Sheet sheet = wb.getSheet(sheetName);
boolean firstRow = true;
ArrayList<String> myStringArray = new ArrayList<String>();
Iterator<Cell> cells = sheet.getRow(0).cellIterator();
while (cells.hasNext()) {
myStringArray.add(cells.next().toString());
}
for (Row row : sheet) {
if (firstRow == true) {
firstRow = false;
continue;
}
if (!sheetName.equals("Sheet1")) {
out.println("t<element>");
}
for (int i = 0; i < myStringArray.size(); i++) {
if (row.getCell(i) != null && !(row.getCell(i)).toString().isEmpty()
&& row.getCell(i).toString().length() > 0) {
if(!(myStringArray.get(i) != null && myStringArray.get(i).toString().equals("Start_Epoch_Time") || myStringArray.get(i).toString().equals("End_Epoch_Time"))){
out.println(formatElement("tt", myStringArray.get(i), formatCell(row.getCell(i))));
} else{
long ePochValue=EpochConverter.getepochValue(row.getCell(i).toString());
out.println(formatElement("tt", myStringArray.get(i), String.valueOf(ePochValue)));
}
} else {
blankValues.add(sheetName +":" + "column header" +":" +myStringArray.get(i)+":"+"row no:"+row.getRowNum()+" " +"is blank.");
}
}
if (!sheetName.equals("Sheet1")) {
out.println("t</element>");
}
}
}
out.write("</root>");
out.flush();
out.close();
if(blankValues != null && blankValues.size() >0){
FileUploadController.writeErrorLog(blankValues + "Please fill all the mandatory values.");
}
} catch (Exception e) {
new DTHException(e.getMessage());
e.printStackTrace();
}
}
private static String formatCell(Cell cell)
{
if (cell == null) {
return "";
}
switch (cell.getCellType()) {
case Cell.CELL_TYPE_BLANK:
return "";
case Cell.CELL_TYPE_BOOLEAN:
return Boolean.toString(cell.getBooleanCellValue());
case Cell.CELL_TYPE_ERROR:
return "*error*";
case Cell.CELL_TYPE_NUMERIC:
return df.format(cell.getNumericCellValue());
case Cell.CELL_TYPE_STRING:
return cell.getStringCellValue();
default:
return "<unknown value>";
}
}
private static String formatElement(String prefix, String tag, String value) {
StringBuilder sb = new StringBuilder(prefix);
sb.append("<");
sb.append(tag);
if (value != null && value.length() > 0) {
sb.append(">");
sb.append(value);
sb.append("</");
sb.append(tag);
sb.append(">");
} else {
sb.append("/>");
}
return sb.toString();
}

在下面的行中,我在检查此row.getCell(i)值时获得了确切的马拉地语值,但是在编写此值后获得了不同的输出。

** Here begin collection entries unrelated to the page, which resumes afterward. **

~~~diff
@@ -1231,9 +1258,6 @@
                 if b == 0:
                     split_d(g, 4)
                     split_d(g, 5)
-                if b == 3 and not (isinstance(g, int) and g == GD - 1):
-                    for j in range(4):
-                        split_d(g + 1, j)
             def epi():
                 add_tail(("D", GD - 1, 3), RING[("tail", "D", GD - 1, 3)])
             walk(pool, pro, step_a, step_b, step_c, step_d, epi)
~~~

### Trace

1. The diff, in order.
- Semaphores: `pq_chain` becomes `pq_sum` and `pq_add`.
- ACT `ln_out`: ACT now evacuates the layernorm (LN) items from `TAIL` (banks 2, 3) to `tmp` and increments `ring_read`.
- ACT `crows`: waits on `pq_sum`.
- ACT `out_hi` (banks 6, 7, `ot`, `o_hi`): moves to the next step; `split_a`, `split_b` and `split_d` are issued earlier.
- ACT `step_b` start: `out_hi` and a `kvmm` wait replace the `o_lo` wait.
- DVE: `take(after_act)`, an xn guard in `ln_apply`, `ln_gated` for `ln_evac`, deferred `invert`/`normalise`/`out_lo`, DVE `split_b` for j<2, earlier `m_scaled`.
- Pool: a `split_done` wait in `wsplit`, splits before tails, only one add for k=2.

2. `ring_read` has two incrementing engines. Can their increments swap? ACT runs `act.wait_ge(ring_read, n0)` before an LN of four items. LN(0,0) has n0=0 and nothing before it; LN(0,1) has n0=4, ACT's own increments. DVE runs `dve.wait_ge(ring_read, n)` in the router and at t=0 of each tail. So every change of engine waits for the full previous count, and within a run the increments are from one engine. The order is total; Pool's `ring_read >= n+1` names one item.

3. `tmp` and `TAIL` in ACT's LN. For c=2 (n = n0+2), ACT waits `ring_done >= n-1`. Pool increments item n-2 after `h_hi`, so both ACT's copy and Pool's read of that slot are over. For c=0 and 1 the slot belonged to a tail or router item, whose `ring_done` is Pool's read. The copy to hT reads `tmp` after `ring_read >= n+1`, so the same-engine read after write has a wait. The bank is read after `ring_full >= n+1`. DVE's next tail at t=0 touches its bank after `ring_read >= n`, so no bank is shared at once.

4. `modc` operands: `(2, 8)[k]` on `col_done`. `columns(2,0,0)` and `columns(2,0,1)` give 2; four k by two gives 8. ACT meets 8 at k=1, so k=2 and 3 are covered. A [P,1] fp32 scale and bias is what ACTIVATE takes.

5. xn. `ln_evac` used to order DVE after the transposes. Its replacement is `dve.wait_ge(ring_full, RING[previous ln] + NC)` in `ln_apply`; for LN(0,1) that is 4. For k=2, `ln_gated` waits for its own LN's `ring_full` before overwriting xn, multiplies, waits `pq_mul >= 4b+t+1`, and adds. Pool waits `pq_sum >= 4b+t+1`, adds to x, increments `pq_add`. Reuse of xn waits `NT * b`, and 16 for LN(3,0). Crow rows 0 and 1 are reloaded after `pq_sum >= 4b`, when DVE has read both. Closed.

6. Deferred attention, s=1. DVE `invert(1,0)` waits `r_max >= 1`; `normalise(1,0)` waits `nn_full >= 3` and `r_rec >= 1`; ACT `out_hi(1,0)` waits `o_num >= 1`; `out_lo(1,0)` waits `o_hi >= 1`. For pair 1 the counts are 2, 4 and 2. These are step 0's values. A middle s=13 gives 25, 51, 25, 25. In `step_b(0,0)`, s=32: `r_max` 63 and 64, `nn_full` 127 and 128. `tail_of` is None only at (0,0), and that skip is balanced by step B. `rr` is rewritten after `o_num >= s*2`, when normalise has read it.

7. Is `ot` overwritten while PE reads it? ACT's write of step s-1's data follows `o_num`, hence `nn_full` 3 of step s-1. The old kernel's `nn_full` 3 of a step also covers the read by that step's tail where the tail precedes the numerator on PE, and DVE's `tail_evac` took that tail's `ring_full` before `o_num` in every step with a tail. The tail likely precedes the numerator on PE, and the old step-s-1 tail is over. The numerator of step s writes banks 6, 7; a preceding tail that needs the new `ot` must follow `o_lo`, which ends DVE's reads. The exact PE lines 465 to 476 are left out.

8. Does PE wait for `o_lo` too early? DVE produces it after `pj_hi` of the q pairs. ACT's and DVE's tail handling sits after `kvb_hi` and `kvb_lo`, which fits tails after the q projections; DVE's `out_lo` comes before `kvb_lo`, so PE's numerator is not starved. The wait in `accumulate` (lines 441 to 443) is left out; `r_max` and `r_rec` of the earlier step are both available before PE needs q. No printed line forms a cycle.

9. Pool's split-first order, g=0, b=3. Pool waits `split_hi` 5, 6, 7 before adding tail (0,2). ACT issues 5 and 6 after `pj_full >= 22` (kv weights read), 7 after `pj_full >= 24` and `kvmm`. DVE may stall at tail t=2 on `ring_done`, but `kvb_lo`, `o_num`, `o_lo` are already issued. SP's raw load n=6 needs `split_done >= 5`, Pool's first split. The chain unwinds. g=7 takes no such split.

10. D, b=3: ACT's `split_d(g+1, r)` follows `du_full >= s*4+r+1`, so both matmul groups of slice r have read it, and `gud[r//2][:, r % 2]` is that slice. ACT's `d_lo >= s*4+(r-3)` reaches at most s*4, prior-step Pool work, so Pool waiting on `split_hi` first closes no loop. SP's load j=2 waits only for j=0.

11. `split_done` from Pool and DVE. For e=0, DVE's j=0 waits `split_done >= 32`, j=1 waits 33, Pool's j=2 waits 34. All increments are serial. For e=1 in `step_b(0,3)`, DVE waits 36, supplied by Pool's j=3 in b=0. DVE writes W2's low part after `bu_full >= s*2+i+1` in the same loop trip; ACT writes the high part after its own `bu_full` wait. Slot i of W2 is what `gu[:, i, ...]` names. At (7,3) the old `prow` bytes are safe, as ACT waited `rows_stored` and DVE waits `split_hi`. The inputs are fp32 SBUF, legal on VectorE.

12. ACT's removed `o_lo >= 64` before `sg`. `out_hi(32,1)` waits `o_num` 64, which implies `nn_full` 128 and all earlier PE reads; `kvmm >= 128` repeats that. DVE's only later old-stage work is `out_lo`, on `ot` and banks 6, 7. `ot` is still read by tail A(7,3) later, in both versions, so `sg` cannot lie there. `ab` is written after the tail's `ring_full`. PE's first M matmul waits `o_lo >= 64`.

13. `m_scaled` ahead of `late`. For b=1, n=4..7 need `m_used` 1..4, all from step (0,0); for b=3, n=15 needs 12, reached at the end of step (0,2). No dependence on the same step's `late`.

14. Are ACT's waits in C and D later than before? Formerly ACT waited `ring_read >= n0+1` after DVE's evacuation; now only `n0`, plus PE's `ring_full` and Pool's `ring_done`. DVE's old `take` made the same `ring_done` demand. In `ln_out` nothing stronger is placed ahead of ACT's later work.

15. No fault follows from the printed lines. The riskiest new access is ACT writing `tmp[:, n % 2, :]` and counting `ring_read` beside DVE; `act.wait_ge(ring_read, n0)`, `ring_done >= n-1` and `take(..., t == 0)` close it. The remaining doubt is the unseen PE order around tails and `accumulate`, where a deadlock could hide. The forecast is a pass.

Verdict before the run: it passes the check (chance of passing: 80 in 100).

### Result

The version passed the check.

out.println(formatElement("\t\t", myStringArray.get(i), formatCell(row.getCell(i)));

你的代码有两个大问题。

1)您显然正在使用Windows(路径C:\Temp),但是 - 正如Axel Richter在评论中已经指出的那样 - 您正在使用输出文件的默认编码。直接使用文件名创建FileWriter会为您提供平台的默认编码,即 Windows ANSI for Windows。不是您想要的,因为稍后您将使用 UTF-8 作为编码编写 XML 标头声明。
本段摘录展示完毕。